[Data excerpts]
-- Opening Marker --
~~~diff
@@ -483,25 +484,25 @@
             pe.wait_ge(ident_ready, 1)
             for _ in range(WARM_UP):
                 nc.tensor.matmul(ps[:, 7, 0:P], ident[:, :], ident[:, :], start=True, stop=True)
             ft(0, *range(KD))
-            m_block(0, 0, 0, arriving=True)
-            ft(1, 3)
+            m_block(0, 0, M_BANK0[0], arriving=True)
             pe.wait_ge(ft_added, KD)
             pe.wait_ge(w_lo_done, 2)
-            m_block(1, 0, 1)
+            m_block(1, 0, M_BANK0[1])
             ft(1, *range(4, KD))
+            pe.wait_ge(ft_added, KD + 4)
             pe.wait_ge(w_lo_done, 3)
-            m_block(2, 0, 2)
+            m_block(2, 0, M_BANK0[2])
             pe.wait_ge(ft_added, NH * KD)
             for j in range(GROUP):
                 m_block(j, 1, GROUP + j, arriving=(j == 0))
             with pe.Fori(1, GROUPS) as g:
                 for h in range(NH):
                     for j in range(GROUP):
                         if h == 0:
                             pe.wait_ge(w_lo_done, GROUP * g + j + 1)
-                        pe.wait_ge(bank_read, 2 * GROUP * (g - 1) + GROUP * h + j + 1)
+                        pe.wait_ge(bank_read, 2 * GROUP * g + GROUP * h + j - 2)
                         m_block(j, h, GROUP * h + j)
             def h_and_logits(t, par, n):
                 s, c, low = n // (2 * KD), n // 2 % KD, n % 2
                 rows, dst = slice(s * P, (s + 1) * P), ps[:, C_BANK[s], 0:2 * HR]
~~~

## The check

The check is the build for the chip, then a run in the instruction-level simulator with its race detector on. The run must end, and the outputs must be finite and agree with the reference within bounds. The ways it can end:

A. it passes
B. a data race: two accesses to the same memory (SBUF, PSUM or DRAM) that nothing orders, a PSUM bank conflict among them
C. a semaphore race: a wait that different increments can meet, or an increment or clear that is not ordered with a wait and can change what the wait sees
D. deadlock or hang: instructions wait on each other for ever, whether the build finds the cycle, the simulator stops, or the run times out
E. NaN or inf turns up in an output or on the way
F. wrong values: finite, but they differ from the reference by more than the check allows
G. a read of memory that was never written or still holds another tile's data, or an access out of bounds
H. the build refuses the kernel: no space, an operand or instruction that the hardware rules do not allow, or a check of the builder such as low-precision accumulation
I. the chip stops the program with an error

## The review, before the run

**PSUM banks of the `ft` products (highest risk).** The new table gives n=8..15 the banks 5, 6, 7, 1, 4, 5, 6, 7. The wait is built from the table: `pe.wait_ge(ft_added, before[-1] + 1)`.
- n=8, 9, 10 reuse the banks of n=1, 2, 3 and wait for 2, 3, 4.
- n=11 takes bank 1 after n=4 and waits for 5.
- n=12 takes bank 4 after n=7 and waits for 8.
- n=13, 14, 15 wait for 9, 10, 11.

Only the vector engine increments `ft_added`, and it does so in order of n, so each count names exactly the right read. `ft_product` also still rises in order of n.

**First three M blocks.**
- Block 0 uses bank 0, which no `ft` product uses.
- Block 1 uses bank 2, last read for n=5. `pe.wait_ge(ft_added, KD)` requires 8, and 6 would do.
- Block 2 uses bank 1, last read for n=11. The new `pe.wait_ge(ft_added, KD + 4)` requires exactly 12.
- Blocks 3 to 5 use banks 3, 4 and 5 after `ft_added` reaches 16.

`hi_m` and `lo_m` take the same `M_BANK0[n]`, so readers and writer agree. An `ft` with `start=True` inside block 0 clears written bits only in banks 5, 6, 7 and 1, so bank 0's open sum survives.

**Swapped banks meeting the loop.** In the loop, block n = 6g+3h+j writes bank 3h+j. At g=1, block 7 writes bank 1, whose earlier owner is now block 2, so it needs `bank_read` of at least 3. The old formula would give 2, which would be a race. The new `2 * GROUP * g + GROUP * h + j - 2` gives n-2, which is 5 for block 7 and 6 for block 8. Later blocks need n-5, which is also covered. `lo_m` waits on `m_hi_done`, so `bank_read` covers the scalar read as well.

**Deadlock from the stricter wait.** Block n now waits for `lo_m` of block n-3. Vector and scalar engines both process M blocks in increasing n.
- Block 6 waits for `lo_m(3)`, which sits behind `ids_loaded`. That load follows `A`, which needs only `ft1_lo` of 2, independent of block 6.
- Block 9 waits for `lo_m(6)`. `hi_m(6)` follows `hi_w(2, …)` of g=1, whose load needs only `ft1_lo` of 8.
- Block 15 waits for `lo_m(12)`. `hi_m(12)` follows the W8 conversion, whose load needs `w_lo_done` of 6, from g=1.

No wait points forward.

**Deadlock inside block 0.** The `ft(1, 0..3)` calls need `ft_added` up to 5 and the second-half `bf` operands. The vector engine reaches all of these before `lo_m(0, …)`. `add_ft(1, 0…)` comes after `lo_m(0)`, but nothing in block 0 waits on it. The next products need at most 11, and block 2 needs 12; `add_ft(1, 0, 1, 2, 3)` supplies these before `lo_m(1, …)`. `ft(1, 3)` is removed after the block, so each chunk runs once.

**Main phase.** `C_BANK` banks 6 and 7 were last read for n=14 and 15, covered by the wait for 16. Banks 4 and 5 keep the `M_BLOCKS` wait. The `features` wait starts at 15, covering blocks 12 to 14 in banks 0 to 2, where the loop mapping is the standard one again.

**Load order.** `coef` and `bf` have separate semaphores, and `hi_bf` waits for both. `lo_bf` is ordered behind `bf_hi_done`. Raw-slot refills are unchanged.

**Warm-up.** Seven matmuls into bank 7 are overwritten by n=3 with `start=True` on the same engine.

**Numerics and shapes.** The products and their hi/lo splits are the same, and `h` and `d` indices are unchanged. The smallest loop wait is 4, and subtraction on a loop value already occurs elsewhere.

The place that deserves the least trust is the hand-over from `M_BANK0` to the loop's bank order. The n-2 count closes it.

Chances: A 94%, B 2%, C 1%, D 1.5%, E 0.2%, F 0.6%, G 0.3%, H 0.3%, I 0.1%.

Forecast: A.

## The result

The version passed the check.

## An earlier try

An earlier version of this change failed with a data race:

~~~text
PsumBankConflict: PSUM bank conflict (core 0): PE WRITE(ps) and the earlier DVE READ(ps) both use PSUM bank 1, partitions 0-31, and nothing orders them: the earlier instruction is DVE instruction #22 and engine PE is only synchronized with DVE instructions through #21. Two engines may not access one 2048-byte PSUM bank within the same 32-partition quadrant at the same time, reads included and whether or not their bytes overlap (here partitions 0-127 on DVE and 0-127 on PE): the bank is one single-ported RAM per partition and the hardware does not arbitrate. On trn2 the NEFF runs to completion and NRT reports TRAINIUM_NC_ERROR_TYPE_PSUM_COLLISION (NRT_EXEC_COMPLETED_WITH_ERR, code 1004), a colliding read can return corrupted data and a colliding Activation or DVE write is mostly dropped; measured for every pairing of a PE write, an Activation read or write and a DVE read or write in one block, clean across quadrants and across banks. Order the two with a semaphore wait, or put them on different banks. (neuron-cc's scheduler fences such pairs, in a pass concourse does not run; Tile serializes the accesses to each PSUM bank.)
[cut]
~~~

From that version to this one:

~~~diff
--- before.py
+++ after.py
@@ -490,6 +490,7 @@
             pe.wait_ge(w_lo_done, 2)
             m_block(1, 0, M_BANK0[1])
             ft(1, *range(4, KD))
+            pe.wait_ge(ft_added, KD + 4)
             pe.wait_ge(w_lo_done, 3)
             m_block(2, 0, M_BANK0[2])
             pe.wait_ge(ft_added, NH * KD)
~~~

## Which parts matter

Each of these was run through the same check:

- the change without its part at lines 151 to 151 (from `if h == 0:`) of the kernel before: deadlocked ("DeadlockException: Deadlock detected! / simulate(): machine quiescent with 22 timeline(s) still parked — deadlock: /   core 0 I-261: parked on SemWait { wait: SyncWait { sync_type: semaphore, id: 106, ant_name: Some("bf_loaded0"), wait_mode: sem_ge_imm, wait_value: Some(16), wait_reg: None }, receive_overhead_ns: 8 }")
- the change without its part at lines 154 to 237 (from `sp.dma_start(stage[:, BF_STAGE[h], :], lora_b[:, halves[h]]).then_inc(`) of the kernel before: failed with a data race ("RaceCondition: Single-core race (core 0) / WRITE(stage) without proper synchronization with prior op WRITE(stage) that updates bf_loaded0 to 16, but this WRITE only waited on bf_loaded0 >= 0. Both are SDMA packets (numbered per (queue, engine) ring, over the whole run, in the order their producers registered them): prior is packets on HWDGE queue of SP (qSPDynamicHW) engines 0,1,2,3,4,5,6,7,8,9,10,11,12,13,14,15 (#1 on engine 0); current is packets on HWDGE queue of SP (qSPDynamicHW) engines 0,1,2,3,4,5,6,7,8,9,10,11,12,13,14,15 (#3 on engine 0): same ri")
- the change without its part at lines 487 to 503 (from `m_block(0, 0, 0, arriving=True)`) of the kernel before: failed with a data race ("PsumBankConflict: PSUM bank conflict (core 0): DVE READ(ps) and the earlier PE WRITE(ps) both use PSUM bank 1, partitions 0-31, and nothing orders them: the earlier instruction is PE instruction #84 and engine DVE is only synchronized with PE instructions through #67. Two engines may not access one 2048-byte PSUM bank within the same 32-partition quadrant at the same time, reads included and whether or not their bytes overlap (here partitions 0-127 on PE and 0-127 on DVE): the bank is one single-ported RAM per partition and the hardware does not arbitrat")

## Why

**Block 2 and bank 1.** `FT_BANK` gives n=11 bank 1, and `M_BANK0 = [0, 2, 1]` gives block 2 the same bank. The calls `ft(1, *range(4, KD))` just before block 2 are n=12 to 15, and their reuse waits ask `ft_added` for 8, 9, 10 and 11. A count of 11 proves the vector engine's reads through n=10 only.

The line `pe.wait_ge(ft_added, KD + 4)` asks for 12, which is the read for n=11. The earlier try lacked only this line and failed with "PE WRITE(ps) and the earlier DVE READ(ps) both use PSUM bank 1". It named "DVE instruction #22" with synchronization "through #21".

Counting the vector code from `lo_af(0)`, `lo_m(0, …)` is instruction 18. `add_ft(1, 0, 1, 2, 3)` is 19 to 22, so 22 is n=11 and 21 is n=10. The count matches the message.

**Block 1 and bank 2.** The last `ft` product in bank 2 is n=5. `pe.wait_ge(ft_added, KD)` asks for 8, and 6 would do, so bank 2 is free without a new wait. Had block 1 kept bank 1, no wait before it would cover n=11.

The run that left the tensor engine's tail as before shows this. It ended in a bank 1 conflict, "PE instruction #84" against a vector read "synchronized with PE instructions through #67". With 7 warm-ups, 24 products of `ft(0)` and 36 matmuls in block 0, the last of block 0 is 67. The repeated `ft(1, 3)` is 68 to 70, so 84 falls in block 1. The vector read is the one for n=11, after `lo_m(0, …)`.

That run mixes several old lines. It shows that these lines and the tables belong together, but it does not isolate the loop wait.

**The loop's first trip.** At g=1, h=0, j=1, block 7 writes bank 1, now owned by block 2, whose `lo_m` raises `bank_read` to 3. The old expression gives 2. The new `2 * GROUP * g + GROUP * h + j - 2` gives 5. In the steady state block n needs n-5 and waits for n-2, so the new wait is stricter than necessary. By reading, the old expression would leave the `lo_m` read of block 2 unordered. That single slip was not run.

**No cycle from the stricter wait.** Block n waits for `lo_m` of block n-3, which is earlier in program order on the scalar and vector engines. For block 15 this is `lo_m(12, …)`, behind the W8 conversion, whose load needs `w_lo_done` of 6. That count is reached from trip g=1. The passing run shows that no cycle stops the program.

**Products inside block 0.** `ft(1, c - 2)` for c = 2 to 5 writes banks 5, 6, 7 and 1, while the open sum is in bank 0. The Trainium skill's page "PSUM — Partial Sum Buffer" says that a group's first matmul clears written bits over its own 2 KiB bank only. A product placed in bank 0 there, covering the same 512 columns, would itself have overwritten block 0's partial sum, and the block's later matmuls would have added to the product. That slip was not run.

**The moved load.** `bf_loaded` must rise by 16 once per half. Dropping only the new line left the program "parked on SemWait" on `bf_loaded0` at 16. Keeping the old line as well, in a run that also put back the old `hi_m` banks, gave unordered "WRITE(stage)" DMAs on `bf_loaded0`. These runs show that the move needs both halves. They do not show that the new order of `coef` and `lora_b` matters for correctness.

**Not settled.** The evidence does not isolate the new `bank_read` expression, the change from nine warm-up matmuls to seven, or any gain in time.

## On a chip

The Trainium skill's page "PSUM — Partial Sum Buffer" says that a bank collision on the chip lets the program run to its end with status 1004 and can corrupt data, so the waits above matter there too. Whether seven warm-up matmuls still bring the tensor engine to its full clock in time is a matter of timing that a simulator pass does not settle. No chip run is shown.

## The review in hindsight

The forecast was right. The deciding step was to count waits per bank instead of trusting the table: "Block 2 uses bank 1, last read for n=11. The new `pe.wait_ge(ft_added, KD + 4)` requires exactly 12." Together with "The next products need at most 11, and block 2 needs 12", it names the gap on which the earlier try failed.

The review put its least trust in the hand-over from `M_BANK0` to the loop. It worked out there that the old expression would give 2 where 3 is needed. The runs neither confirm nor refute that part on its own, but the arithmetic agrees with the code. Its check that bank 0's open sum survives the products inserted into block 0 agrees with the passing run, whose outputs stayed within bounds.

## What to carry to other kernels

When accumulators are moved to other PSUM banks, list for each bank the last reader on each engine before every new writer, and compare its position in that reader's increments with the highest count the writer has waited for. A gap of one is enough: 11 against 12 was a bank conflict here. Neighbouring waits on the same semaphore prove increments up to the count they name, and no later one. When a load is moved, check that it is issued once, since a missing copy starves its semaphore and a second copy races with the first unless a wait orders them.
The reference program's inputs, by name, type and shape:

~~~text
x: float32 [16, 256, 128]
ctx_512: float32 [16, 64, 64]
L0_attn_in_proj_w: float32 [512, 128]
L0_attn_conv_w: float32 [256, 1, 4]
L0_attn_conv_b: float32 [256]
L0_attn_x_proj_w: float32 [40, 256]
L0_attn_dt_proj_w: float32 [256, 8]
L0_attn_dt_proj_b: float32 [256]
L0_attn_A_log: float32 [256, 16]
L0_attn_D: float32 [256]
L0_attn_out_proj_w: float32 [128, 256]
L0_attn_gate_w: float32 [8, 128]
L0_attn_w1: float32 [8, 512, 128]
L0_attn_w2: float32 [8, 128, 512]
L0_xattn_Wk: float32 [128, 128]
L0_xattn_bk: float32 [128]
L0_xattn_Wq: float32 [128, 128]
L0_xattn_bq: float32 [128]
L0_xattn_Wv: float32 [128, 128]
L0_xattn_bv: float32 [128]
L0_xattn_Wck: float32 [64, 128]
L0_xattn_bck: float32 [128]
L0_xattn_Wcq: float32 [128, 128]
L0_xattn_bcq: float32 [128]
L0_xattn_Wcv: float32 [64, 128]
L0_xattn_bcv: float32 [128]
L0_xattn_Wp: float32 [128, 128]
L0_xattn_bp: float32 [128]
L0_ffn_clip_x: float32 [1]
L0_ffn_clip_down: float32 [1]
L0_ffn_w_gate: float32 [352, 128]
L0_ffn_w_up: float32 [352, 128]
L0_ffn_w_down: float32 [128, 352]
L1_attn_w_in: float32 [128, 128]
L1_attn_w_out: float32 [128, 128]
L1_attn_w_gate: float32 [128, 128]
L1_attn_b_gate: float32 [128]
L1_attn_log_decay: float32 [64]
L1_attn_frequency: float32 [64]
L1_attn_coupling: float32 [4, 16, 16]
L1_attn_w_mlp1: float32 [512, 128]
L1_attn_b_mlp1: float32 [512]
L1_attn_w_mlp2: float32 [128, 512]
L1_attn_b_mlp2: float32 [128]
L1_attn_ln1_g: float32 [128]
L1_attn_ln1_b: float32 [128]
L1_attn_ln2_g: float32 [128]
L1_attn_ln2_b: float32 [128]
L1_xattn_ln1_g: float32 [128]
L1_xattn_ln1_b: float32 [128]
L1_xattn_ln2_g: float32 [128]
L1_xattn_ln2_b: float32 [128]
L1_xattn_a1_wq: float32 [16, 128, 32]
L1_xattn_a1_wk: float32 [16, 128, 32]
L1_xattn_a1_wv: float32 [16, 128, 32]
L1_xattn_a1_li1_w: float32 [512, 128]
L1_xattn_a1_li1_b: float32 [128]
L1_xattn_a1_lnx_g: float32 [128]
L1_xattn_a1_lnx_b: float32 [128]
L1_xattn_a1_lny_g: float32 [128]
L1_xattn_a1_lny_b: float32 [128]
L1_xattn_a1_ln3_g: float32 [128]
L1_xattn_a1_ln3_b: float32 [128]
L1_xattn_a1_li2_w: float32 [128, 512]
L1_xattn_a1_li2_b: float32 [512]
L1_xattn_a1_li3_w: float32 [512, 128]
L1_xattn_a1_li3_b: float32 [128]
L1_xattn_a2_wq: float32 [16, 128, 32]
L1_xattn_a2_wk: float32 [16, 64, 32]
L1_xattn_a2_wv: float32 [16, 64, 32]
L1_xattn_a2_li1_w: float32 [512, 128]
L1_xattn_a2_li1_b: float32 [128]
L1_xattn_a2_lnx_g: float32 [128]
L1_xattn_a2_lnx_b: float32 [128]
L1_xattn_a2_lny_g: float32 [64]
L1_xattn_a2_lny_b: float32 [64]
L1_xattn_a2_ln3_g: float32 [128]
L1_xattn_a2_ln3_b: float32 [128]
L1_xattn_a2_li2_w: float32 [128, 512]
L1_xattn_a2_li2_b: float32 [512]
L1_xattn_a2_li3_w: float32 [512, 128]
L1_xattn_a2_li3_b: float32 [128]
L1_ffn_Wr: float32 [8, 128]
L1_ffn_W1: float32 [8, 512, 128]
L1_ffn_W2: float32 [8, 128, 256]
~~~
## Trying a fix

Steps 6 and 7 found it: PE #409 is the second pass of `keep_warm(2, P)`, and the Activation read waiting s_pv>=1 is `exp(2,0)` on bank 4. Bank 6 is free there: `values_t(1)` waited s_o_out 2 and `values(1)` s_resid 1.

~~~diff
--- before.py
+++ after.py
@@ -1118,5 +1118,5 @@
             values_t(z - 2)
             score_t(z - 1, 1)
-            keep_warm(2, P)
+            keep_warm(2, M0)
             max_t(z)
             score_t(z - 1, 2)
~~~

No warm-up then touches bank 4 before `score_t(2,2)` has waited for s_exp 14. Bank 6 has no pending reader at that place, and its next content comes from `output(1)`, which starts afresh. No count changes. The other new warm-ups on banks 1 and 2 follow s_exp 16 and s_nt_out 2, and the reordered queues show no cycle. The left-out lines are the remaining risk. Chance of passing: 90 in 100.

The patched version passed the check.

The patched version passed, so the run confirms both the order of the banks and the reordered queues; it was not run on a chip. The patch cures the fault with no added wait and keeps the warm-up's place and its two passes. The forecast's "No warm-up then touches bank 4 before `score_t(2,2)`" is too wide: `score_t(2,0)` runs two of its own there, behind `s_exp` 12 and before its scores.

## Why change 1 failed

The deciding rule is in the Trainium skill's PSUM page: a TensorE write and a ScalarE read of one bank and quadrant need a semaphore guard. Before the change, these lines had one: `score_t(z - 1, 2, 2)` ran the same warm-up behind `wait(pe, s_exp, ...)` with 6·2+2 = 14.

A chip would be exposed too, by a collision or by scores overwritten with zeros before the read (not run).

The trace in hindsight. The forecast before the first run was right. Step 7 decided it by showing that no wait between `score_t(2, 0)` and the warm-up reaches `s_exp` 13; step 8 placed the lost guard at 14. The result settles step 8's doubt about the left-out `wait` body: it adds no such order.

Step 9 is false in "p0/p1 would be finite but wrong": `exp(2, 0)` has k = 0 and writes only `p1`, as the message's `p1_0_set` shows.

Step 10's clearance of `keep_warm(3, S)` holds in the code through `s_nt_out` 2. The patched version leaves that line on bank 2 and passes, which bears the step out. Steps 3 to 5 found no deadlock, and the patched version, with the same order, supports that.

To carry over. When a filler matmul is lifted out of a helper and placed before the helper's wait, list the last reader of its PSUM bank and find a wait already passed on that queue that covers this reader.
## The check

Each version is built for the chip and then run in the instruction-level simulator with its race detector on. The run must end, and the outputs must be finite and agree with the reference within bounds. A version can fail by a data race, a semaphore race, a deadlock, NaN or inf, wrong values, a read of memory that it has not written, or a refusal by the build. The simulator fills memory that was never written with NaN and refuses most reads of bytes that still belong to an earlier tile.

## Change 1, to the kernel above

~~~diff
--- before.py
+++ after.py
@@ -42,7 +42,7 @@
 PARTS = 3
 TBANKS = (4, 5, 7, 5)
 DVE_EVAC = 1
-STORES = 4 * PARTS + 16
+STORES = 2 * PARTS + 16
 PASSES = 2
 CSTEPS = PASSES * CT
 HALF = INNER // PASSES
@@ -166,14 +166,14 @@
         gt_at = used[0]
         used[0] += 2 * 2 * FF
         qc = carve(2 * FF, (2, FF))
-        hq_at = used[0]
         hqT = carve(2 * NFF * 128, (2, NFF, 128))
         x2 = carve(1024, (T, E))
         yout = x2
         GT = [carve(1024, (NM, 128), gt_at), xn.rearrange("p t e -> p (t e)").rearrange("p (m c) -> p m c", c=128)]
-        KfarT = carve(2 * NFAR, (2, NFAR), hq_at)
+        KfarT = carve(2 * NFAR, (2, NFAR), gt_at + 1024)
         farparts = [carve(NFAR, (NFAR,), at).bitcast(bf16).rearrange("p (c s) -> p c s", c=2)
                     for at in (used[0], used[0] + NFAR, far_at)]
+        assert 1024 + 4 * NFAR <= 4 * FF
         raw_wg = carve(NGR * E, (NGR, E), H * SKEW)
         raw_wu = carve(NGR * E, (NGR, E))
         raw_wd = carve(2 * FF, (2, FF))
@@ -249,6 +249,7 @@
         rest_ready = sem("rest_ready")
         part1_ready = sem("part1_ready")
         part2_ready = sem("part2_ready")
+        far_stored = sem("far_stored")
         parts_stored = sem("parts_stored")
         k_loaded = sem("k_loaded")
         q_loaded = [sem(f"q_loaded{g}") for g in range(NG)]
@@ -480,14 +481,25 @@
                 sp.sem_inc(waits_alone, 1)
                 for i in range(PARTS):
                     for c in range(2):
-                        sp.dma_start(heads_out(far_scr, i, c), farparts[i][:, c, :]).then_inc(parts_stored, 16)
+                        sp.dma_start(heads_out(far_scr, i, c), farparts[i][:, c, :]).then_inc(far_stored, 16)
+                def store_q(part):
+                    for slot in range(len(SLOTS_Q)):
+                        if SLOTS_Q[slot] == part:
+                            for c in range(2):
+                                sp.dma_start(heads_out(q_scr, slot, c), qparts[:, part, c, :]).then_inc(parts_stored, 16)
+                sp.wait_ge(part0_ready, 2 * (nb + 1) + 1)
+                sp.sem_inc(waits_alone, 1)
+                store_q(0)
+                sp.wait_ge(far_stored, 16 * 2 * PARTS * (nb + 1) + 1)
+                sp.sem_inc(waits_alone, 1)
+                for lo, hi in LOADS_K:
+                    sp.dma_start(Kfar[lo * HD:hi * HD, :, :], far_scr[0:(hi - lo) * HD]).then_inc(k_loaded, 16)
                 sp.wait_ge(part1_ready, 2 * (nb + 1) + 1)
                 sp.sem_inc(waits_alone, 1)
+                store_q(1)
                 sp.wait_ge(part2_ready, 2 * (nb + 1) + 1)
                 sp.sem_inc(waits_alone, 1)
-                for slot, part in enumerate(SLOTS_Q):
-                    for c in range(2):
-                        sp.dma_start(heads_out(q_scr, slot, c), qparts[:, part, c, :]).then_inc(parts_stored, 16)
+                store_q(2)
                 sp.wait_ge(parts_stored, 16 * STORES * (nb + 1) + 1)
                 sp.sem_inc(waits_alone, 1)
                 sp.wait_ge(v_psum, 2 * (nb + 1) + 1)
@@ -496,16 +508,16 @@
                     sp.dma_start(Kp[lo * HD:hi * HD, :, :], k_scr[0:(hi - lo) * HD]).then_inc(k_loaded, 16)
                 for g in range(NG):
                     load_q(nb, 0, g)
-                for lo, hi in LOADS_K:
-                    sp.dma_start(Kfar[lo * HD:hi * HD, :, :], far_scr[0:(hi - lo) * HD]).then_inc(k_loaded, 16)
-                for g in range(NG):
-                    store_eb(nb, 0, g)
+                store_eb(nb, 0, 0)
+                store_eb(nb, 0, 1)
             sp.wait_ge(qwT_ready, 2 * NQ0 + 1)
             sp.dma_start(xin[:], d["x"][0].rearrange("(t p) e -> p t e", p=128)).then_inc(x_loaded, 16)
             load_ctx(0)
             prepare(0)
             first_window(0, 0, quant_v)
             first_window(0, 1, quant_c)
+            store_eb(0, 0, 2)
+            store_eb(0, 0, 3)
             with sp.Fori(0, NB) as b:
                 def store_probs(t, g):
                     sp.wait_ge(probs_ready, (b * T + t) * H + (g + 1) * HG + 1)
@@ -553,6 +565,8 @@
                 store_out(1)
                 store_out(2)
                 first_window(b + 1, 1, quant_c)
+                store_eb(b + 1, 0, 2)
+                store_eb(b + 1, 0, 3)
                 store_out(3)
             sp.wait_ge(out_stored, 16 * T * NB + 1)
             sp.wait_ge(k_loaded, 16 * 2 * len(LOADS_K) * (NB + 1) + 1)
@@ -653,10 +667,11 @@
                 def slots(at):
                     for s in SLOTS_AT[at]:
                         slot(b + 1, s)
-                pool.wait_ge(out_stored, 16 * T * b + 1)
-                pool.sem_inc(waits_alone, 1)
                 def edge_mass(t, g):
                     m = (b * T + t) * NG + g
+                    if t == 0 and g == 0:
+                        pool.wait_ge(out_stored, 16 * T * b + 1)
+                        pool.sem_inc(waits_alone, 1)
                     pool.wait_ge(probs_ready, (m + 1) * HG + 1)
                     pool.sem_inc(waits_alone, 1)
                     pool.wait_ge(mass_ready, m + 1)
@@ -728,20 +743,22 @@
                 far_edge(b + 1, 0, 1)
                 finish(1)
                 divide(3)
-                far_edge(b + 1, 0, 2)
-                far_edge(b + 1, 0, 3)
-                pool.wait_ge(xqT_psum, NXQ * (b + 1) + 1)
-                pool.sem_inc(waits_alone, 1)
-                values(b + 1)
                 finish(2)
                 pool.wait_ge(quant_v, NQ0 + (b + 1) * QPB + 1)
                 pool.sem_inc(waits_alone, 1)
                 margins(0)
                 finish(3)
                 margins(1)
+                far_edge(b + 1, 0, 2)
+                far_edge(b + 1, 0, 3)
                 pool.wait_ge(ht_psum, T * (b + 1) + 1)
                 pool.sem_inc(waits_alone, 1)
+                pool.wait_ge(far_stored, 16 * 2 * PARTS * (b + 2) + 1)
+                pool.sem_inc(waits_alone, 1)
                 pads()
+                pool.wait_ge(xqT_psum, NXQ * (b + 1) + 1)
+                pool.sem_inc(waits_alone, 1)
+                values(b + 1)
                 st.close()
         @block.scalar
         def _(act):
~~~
-- Closing Marker --
Reproduce the entries above exactly, but only the lines between the line holding "L0_xattn_bcv: float32 [128]" and the line holding "L1_xattn_a1_li2_b: float32 [512]", inclusive.

L0_xattn_bcv: float32 [128]
L0_xattn_Wp: float32 [128, 128]
L0_xattn_bp: float32 [128]
L0_ffn_clip_x: float32 [1]
L0_ffn_clip_down: float32 [1]
L0_ffn_w_gate: float32 [352, 128]
L0_ffn_w_up: float32 [352, 128]
L0_ffn_w_down: float32 [128, 352]
L1_attn_w_in: float32 [128, 128]
L1_attn_w_out: float32 [128, 128]
L1_attn_w_gate: float32 [128, 128]
L1_attn_b_gate: float32 [128]
L1_attn_log_decay: float32 [64]
L1_attn_frequency: float32 [64]
L1_attn_coupling: float32 [4, 16, 16]
L1_attn_w_mlp1: float32 [512, 128]
L1_attn_b_mlp1: float32 [512]
L1_attn_w_mlp2: float32 [128, 512]
L1_attn_b_mlp2: float32 [128]
L1_attn_ln1_g: float32 [128]
L1_attn_ln1_b: float32 [128]
L1_attn_ln2_g: float32 [128]
L1_attn_ln2_b: float32 [128]
L1_xattn_ln1_g: float32 [128]
L1_xattn_ln1_b: float32 [128]
L1_xattn_ln2_g: float32 [128]
L1_xattn_ln2_b: float32 [128]
L1_xattn_a1_wq: float32 [16, 128, 32]
L1_xattn_a1_wk: float32 [16, 128, 32]
L1_xattn_a1_wv: float32 [16, 128, 32]
L1_xattn_a1_li1_w: float32 [512, 128]
L1_xattn_a1_li1_b: float32 [128]
L1_xattn_a1_lnx_g: float32 [128]
L1_xattn_a1_lnx_b: float32 [128]
L1_xattn_a1_lny_g: float32 [128]
L1_xattn_a1_lny_b: float32 [128]
L1_xattn_a1_ln3_g: float32 [128]
L1_xattn_a1_ln3_b: float32 [128]
L1_xattn_a1_li2_w: float32 [128, 512]
L1_xattn_a1_li2_b: float32 [512]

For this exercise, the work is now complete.